**Brief:** Only lines containing "zeros" are wanted from the data below. Copy those lines.
============================================================
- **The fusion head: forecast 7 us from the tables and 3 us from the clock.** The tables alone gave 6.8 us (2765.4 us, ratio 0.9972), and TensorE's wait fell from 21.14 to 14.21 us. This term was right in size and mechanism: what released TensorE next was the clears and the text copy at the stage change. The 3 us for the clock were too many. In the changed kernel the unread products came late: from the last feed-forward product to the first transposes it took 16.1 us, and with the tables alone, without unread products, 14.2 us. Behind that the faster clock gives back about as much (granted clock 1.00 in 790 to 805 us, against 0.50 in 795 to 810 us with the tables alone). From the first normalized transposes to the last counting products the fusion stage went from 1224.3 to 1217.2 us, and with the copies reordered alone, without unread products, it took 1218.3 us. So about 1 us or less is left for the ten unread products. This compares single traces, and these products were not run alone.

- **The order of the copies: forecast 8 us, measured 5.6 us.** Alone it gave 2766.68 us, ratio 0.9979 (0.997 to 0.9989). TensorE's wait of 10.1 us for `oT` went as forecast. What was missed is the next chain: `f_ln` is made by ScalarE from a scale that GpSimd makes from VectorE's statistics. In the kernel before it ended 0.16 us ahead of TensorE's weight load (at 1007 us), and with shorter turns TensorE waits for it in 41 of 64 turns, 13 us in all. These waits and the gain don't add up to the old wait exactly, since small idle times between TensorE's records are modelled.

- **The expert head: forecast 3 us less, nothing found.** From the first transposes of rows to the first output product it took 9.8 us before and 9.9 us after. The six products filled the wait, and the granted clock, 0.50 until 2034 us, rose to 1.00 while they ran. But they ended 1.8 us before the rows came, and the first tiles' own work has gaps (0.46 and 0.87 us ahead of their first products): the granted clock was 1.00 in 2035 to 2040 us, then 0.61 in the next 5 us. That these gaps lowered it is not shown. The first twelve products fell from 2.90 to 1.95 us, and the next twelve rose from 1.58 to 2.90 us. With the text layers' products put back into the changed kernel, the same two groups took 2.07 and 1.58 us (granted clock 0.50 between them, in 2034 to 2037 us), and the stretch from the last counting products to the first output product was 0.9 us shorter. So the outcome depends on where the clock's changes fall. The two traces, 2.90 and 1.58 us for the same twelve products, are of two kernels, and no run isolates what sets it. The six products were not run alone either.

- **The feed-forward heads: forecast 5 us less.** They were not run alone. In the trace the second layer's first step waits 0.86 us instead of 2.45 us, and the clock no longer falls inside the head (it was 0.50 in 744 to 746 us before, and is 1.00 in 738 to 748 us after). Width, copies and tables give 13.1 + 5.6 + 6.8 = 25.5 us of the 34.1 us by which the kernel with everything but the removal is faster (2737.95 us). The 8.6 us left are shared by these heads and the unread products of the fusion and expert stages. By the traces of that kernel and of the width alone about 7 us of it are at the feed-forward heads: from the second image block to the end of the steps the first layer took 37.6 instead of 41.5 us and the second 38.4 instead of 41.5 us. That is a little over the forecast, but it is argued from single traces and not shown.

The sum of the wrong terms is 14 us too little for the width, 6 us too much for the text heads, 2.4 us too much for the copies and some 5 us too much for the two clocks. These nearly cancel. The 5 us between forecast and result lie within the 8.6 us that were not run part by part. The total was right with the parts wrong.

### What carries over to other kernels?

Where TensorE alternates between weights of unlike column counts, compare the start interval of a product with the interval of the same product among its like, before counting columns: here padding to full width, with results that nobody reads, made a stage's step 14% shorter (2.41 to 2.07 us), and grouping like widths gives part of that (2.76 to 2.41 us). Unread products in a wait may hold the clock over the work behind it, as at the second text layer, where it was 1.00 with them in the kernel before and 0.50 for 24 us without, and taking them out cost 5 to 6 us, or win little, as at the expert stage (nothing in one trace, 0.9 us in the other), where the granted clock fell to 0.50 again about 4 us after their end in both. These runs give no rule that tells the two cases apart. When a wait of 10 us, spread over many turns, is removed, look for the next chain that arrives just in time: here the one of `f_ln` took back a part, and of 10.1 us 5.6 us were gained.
============================================================
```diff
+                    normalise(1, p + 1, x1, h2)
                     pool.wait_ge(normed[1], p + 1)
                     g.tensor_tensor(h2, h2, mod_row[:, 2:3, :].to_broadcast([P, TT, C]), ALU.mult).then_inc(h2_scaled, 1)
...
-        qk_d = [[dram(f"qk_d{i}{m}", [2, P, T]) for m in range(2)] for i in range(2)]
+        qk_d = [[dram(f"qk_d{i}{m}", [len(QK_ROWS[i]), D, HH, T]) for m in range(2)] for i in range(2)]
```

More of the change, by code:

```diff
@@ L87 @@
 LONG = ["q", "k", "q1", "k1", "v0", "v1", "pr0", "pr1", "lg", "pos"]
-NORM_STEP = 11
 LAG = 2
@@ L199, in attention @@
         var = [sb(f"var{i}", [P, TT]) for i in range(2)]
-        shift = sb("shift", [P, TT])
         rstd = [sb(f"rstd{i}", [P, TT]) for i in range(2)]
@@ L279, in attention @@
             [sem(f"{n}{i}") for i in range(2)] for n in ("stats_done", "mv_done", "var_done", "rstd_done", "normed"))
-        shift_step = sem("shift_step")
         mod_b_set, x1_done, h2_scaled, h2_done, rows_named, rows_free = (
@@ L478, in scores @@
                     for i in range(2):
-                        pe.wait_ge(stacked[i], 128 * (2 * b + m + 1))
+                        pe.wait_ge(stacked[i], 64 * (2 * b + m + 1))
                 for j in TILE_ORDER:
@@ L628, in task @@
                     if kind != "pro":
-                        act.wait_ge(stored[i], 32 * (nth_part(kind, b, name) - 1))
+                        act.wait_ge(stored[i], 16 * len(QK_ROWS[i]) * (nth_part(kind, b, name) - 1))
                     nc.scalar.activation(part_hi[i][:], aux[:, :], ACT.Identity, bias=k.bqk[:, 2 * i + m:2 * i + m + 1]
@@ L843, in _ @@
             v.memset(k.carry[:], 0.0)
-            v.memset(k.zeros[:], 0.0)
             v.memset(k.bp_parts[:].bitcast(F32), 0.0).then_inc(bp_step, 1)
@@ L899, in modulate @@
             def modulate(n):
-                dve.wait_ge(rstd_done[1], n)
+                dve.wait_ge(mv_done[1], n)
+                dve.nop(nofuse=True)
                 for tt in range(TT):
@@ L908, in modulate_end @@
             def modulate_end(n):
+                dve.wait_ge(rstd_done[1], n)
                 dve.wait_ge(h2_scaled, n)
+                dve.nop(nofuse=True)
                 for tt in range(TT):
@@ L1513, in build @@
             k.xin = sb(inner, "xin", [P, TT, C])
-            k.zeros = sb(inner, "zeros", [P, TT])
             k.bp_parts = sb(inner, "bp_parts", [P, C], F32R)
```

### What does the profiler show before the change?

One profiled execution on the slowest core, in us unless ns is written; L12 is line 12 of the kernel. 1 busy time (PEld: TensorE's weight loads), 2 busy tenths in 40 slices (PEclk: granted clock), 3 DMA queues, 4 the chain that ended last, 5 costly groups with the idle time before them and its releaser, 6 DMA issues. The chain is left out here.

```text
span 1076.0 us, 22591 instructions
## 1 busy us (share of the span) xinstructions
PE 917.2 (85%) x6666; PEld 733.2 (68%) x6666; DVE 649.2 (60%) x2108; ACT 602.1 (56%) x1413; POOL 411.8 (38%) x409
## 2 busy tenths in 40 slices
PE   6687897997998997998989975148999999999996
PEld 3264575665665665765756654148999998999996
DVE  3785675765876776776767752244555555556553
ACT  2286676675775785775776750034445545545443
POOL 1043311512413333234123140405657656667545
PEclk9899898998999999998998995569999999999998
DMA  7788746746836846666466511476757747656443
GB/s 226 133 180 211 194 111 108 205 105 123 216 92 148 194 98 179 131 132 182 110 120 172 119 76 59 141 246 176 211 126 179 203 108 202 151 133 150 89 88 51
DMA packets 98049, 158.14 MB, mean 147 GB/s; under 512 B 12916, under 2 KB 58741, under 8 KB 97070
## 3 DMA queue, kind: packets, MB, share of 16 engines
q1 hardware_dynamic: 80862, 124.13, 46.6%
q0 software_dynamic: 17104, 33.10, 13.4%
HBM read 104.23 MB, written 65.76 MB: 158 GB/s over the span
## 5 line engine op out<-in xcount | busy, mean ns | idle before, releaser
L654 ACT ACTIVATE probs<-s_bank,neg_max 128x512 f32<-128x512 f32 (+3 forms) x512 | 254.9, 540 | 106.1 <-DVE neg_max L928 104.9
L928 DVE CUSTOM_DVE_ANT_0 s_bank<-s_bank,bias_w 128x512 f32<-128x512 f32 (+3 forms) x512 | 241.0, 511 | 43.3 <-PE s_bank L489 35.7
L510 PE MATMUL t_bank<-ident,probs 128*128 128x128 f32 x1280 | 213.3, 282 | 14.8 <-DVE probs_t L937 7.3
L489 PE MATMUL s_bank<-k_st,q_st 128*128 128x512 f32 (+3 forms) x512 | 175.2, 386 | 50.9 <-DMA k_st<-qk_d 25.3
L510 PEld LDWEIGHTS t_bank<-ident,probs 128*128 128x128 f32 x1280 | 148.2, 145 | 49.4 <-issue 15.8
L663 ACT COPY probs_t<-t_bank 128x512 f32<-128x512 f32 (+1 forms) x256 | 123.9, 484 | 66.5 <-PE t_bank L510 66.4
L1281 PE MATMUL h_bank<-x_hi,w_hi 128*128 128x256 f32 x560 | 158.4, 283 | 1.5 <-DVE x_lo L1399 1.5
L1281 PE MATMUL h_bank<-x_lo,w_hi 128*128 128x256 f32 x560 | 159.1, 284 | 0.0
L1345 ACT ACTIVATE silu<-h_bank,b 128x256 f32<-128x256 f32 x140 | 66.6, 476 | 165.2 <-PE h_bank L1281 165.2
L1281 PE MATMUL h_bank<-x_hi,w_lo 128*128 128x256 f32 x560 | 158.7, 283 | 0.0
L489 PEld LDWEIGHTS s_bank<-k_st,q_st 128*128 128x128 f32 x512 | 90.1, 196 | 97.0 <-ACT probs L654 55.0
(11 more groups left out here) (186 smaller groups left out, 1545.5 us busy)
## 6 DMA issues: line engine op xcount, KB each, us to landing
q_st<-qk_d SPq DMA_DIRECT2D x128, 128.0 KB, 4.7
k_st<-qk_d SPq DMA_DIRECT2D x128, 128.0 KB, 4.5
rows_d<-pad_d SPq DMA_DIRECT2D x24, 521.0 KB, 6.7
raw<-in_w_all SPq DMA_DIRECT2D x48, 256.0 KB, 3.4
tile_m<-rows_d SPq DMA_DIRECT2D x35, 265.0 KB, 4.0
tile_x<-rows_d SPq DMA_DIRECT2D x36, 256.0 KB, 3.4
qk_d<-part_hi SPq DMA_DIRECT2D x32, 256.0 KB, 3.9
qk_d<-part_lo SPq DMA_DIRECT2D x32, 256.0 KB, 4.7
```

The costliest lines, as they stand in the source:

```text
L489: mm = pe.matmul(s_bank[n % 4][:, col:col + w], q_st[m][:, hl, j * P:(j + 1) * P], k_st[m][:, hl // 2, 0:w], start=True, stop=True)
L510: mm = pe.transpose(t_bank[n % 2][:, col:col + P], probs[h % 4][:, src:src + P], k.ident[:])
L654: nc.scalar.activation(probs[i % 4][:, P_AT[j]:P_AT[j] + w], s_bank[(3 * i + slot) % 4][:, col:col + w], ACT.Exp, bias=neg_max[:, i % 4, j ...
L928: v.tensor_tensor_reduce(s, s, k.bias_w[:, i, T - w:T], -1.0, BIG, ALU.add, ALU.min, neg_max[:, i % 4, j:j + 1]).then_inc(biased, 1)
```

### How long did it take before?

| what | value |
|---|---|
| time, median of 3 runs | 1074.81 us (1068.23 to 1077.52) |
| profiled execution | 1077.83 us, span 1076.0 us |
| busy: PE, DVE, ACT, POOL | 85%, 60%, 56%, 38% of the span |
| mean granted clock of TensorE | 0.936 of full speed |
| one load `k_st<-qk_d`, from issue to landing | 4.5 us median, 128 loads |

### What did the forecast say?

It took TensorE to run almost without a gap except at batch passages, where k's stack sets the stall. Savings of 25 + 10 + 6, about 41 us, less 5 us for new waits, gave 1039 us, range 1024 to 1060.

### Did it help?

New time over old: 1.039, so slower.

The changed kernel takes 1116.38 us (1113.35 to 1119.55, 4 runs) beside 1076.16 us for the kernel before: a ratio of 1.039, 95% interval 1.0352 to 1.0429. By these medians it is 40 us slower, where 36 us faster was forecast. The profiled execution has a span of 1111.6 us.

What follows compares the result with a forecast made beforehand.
============================================================
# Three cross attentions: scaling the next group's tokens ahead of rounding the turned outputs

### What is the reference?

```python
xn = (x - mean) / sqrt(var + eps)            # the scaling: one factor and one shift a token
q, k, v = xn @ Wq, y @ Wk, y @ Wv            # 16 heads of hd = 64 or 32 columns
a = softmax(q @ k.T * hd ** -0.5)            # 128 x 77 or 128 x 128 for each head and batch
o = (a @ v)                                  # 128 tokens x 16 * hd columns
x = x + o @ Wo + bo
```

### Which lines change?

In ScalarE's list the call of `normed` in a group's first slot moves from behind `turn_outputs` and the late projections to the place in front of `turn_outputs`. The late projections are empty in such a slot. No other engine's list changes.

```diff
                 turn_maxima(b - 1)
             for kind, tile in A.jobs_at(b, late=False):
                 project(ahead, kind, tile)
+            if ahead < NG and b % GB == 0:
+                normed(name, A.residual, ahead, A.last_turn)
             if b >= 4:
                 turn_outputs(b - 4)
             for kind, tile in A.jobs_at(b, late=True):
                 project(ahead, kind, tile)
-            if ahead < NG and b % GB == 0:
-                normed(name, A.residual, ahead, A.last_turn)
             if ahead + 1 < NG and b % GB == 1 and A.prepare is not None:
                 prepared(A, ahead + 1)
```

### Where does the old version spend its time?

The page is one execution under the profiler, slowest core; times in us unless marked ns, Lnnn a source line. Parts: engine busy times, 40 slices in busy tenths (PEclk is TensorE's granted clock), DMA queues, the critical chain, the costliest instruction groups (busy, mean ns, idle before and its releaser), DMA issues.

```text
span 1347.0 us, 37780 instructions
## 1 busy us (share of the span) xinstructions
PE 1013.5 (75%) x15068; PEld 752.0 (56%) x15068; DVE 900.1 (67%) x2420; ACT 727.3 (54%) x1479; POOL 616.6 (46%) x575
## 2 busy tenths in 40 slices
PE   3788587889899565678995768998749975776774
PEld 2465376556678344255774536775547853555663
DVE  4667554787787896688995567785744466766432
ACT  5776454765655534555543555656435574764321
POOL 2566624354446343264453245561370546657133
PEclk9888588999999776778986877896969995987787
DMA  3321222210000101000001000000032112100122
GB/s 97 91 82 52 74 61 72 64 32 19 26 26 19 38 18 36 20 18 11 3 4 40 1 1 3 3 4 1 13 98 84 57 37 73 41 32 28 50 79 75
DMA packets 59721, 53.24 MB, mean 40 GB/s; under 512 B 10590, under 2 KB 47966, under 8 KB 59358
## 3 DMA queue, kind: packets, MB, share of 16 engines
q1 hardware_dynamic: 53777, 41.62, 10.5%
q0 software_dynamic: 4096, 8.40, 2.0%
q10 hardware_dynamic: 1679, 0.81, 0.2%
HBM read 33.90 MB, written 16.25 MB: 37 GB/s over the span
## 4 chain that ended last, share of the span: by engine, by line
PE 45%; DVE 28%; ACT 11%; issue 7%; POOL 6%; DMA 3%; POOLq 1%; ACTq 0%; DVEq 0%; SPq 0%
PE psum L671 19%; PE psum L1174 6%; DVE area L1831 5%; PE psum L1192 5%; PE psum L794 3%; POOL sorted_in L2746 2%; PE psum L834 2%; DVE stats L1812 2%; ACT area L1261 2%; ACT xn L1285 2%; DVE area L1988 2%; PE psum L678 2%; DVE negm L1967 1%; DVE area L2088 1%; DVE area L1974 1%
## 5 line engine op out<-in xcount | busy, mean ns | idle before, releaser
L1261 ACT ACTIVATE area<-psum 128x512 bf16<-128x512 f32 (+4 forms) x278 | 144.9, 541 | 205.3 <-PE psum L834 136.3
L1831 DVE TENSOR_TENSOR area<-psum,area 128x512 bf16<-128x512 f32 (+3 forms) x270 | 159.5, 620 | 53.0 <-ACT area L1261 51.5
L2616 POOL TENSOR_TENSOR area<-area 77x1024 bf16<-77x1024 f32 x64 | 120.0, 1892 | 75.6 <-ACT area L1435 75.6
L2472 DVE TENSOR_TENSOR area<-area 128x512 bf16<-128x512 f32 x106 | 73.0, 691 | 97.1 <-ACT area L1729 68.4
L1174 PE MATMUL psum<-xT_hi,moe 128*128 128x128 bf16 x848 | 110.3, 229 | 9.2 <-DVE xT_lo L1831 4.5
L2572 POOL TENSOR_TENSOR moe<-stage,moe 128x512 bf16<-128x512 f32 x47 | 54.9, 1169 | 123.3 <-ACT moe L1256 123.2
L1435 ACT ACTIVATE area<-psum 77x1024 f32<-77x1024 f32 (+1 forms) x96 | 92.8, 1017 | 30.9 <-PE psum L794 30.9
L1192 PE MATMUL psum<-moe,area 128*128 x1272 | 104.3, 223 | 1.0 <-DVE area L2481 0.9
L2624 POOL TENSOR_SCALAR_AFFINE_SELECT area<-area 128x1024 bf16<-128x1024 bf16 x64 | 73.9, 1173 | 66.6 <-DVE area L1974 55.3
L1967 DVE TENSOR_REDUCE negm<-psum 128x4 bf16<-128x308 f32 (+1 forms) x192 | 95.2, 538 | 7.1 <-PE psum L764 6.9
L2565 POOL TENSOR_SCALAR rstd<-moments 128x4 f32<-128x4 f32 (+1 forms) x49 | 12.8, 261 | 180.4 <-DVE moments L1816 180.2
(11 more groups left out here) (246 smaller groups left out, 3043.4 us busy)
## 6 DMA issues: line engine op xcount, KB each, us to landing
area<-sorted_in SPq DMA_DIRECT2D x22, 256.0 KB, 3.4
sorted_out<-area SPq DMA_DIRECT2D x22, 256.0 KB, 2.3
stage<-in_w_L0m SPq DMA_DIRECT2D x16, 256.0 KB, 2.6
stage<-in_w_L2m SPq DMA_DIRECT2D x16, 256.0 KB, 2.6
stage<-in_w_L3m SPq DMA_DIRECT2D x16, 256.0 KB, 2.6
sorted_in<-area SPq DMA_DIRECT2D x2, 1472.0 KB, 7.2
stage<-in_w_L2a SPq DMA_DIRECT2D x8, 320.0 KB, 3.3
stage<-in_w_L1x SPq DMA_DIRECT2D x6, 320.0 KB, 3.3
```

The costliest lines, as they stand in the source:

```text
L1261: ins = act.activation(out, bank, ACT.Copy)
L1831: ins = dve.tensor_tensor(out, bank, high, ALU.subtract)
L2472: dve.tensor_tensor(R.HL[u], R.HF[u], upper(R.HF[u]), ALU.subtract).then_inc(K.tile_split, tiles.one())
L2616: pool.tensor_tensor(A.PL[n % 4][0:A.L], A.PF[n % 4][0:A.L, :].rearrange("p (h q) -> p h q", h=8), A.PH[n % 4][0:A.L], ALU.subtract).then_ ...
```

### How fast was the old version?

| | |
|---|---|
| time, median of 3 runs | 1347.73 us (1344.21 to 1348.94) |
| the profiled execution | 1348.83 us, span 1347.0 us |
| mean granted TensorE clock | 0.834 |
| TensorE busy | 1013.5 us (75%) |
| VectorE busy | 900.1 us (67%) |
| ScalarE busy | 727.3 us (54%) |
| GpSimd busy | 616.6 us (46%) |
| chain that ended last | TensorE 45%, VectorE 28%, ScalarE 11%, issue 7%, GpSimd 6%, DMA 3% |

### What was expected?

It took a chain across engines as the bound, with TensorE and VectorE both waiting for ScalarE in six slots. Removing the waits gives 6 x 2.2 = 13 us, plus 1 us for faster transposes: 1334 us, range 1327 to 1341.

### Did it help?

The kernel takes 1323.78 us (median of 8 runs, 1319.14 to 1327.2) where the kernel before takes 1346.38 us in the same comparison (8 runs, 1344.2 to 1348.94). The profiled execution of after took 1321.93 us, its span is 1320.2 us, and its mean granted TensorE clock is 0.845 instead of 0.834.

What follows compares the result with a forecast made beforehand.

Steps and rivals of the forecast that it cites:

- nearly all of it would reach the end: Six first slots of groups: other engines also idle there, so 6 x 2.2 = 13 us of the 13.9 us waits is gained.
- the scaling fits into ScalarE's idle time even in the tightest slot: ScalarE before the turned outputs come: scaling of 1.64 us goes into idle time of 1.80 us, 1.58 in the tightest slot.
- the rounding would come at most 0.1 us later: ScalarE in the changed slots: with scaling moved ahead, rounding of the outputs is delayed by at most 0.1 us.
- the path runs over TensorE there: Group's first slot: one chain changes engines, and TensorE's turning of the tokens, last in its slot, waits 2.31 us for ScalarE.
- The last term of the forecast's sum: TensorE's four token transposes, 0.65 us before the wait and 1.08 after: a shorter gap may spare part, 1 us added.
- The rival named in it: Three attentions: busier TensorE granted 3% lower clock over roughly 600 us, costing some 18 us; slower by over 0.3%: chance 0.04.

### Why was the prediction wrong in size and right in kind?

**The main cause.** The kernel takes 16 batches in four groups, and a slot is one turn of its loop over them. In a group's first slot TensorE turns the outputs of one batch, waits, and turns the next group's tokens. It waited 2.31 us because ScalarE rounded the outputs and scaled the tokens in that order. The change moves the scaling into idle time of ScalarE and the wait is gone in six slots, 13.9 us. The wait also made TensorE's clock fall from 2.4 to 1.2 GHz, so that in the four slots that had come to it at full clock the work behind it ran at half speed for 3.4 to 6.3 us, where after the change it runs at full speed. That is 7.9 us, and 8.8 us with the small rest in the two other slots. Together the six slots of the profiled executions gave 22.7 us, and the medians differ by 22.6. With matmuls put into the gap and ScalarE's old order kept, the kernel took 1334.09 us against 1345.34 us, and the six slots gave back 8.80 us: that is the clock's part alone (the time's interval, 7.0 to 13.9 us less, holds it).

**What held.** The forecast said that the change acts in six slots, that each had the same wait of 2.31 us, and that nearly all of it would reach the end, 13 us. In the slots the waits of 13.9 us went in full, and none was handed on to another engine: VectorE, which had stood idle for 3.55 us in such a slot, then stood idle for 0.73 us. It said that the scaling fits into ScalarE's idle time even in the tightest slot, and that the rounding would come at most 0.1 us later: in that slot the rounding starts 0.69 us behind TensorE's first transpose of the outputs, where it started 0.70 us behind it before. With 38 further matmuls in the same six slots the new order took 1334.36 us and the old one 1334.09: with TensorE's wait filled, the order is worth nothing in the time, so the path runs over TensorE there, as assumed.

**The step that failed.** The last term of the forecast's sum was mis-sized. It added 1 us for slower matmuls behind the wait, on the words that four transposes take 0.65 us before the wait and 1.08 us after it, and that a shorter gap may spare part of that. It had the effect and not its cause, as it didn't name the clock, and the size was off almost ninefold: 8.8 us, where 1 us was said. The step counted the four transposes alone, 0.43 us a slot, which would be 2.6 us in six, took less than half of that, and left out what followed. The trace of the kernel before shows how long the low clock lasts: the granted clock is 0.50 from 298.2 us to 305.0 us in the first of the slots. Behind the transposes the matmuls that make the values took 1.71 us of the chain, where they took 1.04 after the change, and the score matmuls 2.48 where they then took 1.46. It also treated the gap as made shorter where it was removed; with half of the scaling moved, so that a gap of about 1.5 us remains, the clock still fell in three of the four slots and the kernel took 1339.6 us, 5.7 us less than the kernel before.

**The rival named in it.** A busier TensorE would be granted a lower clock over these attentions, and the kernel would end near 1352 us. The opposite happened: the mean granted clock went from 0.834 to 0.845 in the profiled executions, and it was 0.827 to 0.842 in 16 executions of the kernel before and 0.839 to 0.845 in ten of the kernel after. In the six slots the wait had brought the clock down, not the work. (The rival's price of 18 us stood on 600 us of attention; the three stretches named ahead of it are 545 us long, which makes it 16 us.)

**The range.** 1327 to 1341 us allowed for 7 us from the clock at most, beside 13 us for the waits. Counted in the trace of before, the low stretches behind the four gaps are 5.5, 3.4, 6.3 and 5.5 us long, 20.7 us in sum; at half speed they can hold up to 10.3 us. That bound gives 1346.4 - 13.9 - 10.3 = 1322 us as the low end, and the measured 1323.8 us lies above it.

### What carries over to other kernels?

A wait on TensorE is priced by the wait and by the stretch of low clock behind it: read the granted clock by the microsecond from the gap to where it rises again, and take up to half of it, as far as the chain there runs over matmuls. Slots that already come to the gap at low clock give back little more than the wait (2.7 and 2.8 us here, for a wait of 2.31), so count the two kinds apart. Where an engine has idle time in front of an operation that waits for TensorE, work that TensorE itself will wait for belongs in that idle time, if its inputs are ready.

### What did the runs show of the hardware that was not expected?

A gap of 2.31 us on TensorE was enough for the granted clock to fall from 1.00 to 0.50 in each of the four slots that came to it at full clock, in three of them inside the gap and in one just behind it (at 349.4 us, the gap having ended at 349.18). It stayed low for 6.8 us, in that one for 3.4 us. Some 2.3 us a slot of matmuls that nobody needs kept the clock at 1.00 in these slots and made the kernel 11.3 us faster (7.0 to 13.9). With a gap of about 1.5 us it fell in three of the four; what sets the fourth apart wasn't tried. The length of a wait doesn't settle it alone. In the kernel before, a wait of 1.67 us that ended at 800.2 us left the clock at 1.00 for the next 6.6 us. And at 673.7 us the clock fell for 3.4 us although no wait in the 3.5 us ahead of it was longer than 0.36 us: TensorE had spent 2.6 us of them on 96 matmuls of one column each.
============================================================
**Your solution:**
-            v.memset(k.zeros[:], 0.0)
-            k.zeros = sb(inner, "zeros", [P, TT])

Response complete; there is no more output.